Despite the success of the film, Cregger isn’t all that interested in further exploring his story, especially with a prequel, but his reasons are more than understandable.
“I think it would have to tell the story of Frank [Richard Brake], and I’m personally not interested in making a movie about a man who abducts women,” Cregger says. “I don’t want to watch that guy for an hour and a half.”
In a recent conversation with THR, Cregger also explains why he considers his antagonist, “The Mother,” to be the film’s most sympathetic character.
So were you the victim of a double-booked Airbnb? Is that what sparked this idea?
I wasn’t victim to a double-booked Airbnb. I was a host, and I would use Vrbo and Airbnb. So I was always worried that I would double book someone else, which would be terrible. But I went to a wedding one time, and I booked an Airbnb. And when I got there really late at night, it was a really bad neighborhood, and the lockbox code didn’t work. So it was really scary, and I was out there on the street for half an hour. It was just sketchy as hell. I remember a cop drove by, and I flagged him down. I was like, “I’m going to break into this building.
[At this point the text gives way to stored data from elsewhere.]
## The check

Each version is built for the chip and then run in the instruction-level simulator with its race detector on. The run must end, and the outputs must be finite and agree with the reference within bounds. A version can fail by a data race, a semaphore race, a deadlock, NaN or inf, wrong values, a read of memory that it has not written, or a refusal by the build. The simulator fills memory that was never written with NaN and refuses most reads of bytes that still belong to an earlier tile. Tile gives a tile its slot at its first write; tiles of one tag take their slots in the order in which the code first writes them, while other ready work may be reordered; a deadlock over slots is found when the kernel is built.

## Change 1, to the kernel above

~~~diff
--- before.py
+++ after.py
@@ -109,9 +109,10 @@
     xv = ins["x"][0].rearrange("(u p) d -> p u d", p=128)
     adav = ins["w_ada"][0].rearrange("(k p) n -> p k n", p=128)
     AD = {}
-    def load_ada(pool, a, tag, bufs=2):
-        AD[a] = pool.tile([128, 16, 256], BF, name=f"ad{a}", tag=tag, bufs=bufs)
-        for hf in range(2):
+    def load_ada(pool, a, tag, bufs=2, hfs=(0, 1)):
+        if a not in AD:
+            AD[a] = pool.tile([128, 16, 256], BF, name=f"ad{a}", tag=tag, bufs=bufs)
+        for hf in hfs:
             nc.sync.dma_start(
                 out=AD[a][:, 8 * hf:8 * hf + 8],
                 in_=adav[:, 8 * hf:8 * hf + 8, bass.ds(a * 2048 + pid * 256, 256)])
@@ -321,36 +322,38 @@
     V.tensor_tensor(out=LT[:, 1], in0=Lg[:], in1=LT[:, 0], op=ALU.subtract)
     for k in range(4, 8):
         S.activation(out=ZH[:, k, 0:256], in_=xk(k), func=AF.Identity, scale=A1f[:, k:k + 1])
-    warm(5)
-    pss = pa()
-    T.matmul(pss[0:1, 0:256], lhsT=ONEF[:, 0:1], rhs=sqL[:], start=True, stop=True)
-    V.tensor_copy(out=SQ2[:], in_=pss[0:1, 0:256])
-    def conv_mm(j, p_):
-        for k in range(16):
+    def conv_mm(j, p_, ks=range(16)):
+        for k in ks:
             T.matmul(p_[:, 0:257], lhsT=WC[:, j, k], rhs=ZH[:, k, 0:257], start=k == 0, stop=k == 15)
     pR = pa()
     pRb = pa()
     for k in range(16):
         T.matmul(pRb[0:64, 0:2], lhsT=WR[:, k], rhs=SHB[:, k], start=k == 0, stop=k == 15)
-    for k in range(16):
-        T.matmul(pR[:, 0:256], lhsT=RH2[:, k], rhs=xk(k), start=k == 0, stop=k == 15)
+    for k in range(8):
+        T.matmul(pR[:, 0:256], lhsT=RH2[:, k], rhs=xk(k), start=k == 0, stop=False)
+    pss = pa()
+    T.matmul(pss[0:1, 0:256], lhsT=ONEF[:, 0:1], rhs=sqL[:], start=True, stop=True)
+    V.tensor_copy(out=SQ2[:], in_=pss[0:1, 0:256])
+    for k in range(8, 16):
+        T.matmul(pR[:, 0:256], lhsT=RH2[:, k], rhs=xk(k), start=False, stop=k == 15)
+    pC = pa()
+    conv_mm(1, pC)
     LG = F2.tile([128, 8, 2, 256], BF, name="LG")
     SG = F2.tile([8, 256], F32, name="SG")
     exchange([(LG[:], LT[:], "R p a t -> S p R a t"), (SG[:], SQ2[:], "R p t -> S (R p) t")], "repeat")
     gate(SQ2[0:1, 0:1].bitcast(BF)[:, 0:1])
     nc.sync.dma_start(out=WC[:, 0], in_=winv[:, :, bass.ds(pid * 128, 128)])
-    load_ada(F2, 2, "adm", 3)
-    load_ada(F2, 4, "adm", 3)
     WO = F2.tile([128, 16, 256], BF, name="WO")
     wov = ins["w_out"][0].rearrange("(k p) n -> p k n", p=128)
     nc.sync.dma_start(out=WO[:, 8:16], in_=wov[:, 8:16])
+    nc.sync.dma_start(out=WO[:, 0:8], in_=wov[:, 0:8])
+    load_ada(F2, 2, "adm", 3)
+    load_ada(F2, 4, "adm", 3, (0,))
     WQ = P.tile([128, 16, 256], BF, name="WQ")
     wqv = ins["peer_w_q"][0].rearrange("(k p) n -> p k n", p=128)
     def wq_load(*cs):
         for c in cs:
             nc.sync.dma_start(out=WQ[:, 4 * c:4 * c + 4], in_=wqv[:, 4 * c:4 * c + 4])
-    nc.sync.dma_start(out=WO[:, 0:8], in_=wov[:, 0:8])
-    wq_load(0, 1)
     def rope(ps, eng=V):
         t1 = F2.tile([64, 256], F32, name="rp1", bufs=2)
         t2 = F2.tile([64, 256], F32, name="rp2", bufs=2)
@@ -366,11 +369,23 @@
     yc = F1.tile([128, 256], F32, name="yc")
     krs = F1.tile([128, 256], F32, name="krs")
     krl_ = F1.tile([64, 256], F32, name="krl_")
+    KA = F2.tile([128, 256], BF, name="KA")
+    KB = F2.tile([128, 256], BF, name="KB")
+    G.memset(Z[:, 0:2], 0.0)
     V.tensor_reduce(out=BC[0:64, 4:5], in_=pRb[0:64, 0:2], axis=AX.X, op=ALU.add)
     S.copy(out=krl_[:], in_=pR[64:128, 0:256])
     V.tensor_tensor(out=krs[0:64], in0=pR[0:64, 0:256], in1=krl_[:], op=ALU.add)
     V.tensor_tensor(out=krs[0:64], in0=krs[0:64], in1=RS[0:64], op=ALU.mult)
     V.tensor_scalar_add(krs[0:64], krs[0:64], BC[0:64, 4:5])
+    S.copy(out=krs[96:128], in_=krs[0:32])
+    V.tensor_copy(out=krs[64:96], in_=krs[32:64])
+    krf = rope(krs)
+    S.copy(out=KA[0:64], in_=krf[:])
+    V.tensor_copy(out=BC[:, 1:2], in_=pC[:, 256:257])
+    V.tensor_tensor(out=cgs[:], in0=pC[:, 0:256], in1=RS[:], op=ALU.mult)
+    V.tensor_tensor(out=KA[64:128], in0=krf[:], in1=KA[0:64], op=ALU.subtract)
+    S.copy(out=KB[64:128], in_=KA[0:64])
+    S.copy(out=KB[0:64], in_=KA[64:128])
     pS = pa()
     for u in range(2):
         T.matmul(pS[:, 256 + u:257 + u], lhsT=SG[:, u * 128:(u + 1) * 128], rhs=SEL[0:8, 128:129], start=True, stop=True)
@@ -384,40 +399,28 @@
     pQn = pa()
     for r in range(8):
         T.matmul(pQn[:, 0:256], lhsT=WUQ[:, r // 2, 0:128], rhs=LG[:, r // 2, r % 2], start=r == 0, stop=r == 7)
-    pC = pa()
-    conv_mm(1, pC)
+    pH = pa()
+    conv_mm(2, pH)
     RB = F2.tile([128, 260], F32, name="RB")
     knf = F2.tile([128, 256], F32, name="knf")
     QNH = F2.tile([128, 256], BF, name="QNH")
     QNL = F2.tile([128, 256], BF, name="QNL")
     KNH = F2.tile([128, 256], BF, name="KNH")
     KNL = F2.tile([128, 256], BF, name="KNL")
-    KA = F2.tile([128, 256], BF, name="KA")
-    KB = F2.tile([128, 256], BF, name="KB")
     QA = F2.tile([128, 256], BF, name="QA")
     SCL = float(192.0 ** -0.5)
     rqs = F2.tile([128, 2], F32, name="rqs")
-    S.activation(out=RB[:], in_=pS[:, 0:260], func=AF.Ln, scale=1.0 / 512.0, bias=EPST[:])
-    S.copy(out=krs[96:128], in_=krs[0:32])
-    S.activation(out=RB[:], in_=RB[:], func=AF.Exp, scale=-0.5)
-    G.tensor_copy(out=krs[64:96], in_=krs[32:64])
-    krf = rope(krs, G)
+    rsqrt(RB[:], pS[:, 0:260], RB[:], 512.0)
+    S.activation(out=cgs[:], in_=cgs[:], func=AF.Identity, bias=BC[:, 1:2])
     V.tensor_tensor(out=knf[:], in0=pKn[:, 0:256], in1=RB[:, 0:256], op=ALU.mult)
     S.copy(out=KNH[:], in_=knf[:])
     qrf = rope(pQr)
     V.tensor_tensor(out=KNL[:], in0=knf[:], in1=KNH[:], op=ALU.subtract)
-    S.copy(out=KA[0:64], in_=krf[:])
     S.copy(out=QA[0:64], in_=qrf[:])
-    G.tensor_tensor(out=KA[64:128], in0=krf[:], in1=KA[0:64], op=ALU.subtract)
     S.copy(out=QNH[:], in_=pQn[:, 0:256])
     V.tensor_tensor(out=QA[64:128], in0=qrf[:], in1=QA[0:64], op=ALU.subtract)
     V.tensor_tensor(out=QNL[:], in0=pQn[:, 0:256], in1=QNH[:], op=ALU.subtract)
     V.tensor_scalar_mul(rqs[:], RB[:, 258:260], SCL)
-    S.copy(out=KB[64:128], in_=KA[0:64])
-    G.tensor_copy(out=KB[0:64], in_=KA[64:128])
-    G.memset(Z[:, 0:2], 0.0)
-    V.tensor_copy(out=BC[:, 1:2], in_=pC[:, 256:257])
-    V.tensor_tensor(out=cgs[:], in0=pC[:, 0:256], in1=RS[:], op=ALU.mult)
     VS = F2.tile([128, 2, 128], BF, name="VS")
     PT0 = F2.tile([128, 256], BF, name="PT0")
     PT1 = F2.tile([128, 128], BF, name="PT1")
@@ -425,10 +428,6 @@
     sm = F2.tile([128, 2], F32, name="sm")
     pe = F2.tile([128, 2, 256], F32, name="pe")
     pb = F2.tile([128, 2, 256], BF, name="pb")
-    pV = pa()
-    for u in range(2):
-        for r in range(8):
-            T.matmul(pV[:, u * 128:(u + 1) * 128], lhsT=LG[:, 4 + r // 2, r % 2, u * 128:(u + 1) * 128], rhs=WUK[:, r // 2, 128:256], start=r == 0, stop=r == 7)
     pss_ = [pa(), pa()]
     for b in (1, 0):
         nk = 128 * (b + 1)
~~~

I just want you to know I’m supposed to be in there so you don’t arrest me.” And he was like, “Don’t break into the building.” (Laughs.) So I ended up having to go find another place to stay. That actually wasn’t the inspiration for this movie, unless it subconsciously played into it, but I’ve had some friction with Airbnb. I don’t have a bone to pick with them or anything. I still use them and like them.
I love how you used our history with Bill Skarsgard’s work to ultimately throw us a curveball. His character really did mean well in the end. Did you write Keith knowing you absolutely had to cast someone with a body of work that would make us suspicious right off the bat?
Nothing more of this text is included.